TASK TO COMPLETE - Print the first line of the data below and every one after it, through the line containing "4. Probability spread.", exactly as written.

──────── TASK DATA

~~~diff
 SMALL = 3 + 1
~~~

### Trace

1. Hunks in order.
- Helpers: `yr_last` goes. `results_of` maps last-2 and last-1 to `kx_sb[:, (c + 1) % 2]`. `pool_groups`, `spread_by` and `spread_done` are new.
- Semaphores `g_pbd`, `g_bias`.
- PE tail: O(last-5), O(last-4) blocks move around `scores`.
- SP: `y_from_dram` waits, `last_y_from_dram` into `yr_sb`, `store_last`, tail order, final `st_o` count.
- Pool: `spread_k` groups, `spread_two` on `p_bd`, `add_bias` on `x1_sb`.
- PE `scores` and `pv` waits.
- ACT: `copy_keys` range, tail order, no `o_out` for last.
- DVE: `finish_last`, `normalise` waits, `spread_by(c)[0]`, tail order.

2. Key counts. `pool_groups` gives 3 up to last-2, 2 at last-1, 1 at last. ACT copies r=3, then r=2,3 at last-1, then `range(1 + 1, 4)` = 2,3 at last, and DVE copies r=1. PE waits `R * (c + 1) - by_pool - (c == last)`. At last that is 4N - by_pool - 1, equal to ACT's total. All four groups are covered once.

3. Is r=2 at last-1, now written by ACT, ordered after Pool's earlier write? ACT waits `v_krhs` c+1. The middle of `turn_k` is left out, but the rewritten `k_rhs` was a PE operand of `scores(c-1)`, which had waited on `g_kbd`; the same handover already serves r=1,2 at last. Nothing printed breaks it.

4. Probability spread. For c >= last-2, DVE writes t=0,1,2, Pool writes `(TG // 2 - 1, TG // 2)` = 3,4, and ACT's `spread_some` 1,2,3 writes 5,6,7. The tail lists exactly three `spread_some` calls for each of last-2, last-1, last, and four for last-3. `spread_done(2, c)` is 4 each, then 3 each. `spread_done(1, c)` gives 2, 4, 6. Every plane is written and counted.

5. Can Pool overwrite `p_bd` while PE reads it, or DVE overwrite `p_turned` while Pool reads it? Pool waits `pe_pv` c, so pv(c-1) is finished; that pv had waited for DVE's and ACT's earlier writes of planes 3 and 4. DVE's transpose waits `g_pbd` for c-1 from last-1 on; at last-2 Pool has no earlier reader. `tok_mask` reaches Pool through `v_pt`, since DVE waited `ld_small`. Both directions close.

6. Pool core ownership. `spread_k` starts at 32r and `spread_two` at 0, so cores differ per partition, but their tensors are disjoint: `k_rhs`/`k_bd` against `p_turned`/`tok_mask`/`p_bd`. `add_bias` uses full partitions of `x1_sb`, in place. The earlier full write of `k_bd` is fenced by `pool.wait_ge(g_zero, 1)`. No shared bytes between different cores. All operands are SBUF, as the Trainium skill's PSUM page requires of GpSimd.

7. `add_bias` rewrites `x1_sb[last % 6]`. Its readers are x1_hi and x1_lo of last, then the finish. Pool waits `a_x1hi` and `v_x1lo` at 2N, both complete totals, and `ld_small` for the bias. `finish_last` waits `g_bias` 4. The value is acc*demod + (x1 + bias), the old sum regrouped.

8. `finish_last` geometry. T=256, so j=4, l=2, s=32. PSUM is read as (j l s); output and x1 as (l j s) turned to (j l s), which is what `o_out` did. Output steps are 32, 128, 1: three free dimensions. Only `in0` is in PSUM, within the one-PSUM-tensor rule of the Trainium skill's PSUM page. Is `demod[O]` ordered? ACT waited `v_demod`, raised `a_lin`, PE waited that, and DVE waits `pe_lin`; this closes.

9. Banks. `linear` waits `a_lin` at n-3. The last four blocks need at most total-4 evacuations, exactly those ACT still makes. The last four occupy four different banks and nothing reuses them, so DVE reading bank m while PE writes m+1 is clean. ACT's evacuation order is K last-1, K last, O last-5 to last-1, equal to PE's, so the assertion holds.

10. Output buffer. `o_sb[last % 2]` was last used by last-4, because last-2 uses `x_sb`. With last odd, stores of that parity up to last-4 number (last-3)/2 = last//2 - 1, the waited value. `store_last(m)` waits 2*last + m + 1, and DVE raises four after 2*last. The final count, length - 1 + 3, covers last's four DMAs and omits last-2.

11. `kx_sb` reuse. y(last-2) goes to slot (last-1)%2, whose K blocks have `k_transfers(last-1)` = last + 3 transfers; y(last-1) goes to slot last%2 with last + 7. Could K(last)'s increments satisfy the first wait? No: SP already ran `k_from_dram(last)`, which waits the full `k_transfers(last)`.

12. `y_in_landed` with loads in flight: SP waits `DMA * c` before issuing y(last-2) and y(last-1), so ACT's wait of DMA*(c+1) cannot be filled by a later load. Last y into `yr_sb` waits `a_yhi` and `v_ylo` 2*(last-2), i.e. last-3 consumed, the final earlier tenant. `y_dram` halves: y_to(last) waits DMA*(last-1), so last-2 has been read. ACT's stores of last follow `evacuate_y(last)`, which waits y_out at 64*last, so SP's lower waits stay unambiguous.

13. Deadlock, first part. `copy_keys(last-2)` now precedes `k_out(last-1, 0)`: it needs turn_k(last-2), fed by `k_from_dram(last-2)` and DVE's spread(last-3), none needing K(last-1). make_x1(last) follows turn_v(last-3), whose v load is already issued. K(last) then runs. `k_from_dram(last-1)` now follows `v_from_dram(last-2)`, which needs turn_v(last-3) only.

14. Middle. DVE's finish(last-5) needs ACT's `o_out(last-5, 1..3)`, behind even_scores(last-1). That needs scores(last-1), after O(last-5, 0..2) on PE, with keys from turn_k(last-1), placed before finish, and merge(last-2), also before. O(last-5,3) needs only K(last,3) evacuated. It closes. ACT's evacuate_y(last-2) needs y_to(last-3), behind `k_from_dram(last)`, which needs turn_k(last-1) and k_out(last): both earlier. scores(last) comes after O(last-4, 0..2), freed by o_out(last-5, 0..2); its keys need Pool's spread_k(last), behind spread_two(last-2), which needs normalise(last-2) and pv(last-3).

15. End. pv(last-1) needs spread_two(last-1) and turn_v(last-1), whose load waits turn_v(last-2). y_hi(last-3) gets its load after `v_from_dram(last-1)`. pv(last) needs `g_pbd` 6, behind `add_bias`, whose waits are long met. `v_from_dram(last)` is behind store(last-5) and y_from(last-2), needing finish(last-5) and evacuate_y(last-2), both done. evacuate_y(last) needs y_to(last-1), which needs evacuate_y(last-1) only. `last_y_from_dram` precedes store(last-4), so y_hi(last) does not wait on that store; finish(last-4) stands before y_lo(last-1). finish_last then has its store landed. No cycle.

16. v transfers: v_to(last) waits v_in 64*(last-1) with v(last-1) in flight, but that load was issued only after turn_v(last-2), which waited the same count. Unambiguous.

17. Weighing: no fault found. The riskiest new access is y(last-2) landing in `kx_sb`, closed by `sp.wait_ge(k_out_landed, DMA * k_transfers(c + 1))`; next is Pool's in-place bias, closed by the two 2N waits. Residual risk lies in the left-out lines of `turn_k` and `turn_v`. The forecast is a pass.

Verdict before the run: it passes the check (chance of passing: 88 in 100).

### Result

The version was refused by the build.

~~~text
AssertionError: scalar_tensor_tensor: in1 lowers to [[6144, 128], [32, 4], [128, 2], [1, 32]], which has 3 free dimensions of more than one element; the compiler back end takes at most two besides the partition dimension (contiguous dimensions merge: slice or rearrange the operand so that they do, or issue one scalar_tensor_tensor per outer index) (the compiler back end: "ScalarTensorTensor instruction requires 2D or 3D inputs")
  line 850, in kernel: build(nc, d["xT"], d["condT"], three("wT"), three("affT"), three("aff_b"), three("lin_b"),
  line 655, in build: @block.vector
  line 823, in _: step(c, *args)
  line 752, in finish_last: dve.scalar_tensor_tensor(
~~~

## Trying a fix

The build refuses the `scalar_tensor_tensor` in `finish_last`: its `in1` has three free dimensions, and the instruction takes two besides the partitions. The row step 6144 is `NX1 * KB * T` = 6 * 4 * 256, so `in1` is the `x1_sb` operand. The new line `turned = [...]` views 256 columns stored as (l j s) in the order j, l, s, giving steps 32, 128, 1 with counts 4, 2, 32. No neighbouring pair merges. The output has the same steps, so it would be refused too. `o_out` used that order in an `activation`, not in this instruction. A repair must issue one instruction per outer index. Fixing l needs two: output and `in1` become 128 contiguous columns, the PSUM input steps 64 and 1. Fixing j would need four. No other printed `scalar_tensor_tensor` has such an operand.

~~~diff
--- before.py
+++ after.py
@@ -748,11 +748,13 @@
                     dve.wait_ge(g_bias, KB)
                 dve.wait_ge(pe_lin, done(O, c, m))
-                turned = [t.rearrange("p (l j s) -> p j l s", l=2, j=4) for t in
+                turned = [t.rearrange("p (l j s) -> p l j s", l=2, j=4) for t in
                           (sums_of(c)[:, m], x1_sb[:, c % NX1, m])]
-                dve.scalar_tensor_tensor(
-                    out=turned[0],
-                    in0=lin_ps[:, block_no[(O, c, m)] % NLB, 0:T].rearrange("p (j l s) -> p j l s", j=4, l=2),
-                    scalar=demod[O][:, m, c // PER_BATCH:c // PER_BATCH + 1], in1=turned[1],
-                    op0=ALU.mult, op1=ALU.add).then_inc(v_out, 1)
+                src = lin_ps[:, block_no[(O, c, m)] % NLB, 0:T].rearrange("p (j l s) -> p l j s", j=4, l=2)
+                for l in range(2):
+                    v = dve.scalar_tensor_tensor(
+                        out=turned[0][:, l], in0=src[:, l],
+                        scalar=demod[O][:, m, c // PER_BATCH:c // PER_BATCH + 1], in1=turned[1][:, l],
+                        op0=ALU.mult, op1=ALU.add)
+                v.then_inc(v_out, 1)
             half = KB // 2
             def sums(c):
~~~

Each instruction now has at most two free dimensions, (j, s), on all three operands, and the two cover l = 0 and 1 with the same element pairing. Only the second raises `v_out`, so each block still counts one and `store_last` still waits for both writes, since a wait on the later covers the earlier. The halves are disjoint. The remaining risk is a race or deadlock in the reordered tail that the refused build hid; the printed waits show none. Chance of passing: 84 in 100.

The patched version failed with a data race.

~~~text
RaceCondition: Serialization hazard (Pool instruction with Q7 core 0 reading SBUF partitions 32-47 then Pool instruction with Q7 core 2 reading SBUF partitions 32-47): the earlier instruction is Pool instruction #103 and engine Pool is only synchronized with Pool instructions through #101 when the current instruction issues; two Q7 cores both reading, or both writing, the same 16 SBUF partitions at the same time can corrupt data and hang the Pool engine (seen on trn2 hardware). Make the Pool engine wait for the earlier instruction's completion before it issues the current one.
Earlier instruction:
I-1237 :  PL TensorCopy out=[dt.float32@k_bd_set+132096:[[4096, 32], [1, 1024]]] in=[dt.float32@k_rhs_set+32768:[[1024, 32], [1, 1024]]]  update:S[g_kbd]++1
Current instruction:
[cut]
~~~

────────────────

FINAL ANSWER -
~~~diff
 SMALL = 3 + 1
~~~

### Trace

1. Hunks in order.
- Helpers: `yr_last` goes. `results_of` maps last-2 and last-1 to `kx_sb[:, (c + 1) % 2]`. `pool_groups`, `spread_by` and `spread_done` are new.
- Semaphores `g_pbd`, `g_bias`.
- PE tail: O(last-5), O(last-4) blocks move around `scores`.
- SP: `y_from_dram` waits, `last_y_from_dram` into `yr_sb`, `store_last`, tail order, final `st_o` count.
- Pool: `spread_k` groups, `spread_two` on `p_bd`, `add_bias` on `x1_sb`.
- PE `scores` and `pv` waits.
- ACT: `copy_keys` range, tail order, no `o_out` for last.
- DVE: `finish_last`, `normalise` waits, `spread_by(c)[0]`, tail order.

2. Key counts. `pool_groups` gives 3 up to last-2, 2 at last-1, 1 at last. ACT copies r=3, then r=2,3 at last-1, then `range(1 + 1, 4)` = 2,3 at last, and DVE copies r=1. PE waits `R * (c + 1) - by_pool - (c == last)`. At last that is 4N - by_pool - 1, equal to ACT's total. All four groups are covered once.

3. Is r=2 at last-1, now written by ACT, ordered after Pool's earlier write? ACT waits `v_krhs` c+1. The middle of `turn_k` is left out, but the rewritten `k_rhs` was a PE operand of `scores(c-1)`, which had waited on `g_kbd`; the same handover already serves r=1,2 at last. Nothing printed breaks it.

4. Probability spread. For c >= last-2, DVE writes t=0,1,2, Pool writes `(TG // 2 - 1, TG // 2)` = 3,4, and ACT's `spread_some` 1,2,3 writes 5,6,7. The tail lists exactly three `spread_some` calls for each of last-2, last-1, last, and four for last-3. `spread_done(2, c)` is 4 each, then 3 each. `spread_done(1, c)` gives 2, 4, 6. Every plane is written and counted.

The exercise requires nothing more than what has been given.